**Task item:** From the records below, count the lines containing the word "Fori" and give only that number.

=== Dataset extract ===

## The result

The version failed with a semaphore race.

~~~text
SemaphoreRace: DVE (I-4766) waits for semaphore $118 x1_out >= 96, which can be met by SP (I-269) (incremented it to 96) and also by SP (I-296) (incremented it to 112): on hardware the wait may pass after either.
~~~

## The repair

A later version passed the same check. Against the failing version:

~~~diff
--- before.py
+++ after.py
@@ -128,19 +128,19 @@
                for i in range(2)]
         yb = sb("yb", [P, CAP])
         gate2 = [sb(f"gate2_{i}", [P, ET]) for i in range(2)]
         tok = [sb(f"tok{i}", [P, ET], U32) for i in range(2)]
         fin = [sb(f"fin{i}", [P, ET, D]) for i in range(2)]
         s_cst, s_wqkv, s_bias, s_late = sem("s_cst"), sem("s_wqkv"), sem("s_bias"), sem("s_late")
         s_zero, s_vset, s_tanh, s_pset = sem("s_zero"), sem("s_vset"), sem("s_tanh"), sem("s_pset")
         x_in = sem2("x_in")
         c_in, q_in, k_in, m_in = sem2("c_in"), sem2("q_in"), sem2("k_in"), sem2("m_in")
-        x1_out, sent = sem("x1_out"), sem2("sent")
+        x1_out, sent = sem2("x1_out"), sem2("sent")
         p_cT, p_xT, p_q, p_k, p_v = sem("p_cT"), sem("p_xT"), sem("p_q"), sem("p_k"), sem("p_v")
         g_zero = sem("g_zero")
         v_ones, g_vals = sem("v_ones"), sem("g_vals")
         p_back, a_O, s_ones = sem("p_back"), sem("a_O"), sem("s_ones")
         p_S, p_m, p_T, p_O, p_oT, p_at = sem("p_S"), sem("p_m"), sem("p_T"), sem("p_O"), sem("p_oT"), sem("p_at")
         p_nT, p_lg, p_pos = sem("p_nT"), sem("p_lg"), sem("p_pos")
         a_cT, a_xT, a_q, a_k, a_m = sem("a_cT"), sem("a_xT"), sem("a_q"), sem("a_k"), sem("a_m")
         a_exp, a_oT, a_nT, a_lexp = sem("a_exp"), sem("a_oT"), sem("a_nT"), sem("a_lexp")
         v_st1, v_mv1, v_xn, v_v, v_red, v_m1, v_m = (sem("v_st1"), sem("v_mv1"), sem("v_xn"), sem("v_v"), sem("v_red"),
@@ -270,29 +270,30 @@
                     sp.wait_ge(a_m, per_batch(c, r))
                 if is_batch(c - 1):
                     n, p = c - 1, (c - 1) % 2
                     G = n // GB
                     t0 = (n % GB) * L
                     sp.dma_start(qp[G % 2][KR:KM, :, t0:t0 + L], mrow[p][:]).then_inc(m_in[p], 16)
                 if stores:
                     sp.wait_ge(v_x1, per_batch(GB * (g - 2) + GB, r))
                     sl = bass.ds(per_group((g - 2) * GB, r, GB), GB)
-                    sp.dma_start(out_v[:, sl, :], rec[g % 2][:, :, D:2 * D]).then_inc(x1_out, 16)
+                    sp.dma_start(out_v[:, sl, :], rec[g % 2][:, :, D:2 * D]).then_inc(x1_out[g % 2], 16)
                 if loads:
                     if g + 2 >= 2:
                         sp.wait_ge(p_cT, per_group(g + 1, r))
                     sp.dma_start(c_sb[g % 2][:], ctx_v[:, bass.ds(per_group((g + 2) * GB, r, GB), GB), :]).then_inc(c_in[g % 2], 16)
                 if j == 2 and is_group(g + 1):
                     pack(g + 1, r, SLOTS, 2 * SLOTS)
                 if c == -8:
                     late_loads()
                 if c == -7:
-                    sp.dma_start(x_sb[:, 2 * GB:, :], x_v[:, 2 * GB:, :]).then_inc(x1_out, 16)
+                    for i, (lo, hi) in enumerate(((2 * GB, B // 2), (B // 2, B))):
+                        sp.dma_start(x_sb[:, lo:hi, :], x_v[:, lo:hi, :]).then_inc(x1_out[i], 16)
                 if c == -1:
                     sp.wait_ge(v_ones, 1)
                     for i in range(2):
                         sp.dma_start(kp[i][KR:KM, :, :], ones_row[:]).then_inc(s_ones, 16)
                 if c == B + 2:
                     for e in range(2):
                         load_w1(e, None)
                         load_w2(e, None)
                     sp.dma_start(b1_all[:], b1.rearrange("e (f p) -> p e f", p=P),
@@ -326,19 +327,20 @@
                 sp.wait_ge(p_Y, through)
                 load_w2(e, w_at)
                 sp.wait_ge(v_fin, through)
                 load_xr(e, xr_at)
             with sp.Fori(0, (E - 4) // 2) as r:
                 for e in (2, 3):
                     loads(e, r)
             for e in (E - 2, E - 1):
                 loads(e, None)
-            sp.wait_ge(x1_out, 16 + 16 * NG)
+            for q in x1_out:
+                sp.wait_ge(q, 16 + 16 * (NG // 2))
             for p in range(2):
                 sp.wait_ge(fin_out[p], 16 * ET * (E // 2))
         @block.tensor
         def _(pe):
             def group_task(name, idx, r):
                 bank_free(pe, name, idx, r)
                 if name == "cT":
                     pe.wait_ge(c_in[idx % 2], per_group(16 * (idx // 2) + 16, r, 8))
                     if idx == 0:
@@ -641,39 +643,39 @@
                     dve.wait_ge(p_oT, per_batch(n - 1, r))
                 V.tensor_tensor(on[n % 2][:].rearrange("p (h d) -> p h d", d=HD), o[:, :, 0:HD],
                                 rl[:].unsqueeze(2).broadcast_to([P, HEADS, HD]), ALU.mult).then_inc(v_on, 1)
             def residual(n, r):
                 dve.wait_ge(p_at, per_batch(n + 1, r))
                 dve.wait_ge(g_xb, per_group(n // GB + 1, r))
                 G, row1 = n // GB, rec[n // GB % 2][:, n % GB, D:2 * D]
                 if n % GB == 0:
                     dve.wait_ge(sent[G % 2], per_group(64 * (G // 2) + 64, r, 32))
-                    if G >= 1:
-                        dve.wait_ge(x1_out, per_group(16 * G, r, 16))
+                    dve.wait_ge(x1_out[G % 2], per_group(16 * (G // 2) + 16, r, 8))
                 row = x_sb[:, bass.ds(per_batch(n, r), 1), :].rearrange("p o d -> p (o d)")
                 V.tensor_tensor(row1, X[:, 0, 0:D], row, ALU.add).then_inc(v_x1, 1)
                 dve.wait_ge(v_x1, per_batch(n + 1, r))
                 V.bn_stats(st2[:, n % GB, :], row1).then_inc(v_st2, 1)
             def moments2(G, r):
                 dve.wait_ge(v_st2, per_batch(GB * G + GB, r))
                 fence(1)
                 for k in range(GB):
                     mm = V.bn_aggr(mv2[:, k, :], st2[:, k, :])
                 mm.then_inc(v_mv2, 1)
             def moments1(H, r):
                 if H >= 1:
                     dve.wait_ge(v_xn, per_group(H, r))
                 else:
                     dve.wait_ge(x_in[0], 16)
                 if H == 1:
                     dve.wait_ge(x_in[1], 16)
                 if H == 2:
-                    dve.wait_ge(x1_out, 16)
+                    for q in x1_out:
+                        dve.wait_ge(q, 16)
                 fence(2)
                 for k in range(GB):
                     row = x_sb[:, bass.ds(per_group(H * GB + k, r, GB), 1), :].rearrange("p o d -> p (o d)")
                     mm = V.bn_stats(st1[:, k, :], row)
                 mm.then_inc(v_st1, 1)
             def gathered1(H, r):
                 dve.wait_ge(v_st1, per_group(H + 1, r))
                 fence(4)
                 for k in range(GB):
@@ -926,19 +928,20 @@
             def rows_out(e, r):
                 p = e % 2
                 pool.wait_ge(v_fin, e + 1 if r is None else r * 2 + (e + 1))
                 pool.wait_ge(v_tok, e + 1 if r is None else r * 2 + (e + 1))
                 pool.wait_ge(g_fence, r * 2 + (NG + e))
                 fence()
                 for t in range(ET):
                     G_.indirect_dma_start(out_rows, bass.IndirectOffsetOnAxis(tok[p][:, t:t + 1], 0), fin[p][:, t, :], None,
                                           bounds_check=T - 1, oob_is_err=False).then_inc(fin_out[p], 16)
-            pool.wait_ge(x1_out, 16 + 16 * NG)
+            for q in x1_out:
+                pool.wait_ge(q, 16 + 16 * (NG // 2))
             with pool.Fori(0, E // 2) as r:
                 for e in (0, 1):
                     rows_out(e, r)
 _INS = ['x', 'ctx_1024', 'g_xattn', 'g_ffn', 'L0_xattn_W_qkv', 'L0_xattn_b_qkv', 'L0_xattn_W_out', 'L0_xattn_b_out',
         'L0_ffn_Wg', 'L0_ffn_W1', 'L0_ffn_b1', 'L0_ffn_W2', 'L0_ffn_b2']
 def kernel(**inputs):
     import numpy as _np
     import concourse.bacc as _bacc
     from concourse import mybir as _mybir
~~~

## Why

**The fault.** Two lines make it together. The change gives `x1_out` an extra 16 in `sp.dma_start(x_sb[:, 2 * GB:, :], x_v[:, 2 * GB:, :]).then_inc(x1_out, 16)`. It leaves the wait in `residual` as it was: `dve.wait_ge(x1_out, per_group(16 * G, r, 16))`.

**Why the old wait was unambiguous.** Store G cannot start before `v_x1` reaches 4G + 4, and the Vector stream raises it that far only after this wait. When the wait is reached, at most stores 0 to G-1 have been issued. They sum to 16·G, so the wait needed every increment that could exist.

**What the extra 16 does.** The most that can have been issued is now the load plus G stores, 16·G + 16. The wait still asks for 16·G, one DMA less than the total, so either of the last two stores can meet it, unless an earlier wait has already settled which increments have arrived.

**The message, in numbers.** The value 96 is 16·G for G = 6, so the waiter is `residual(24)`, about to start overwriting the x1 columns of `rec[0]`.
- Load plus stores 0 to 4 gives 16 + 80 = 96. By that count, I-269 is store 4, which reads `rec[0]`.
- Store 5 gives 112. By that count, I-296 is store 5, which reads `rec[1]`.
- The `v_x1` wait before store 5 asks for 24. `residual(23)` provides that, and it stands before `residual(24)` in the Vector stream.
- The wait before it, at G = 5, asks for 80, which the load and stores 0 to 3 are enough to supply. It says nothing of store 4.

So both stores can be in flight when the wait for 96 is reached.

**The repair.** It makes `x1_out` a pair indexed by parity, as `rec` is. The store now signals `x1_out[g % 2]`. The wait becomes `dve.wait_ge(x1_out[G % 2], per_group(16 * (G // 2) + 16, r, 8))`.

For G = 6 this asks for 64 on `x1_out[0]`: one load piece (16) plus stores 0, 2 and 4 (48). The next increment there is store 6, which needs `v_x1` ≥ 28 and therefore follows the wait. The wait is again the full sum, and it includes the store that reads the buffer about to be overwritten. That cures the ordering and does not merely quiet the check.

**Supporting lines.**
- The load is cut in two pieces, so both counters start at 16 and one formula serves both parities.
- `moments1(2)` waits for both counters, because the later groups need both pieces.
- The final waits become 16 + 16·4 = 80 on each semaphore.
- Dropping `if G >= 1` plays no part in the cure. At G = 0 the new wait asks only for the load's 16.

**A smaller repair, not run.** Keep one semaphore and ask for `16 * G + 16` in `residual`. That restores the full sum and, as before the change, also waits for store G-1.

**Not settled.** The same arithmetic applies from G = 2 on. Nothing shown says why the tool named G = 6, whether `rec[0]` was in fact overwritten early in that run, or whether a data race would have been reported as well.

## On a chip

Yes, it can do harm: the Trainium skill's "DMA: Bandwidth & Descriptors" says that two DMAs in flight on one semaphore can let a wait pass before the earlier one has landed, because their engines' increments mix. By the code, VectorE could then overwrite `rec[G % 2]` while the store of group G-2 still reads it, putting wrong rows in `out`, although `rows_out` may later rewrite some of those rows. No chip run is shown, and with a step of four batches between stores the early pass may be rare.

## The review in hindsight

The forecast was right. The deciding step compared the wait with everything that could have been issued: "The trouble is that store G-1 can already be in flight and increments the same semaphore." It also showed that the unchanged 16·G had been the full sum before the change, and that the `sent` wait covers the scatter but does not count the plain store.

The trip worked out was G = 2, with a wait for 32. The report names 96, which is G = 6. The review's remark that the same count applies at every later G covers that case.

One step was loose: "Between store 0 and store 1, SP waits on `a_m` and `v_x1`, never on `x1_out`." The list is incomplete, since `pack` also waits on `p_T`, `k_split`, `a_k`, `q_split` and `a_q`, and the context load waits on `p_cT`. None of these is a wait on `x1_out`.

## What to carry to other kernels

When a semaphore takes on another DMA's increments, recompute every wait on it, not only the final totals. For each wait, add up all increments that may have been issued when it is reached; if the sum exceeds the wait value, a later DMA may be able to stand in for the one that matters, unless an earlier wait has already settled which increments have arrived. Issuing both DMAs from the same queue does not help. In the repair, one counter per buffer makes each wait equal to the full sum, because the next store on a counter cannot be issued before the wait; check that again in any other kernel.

===

**Problem solution:** 2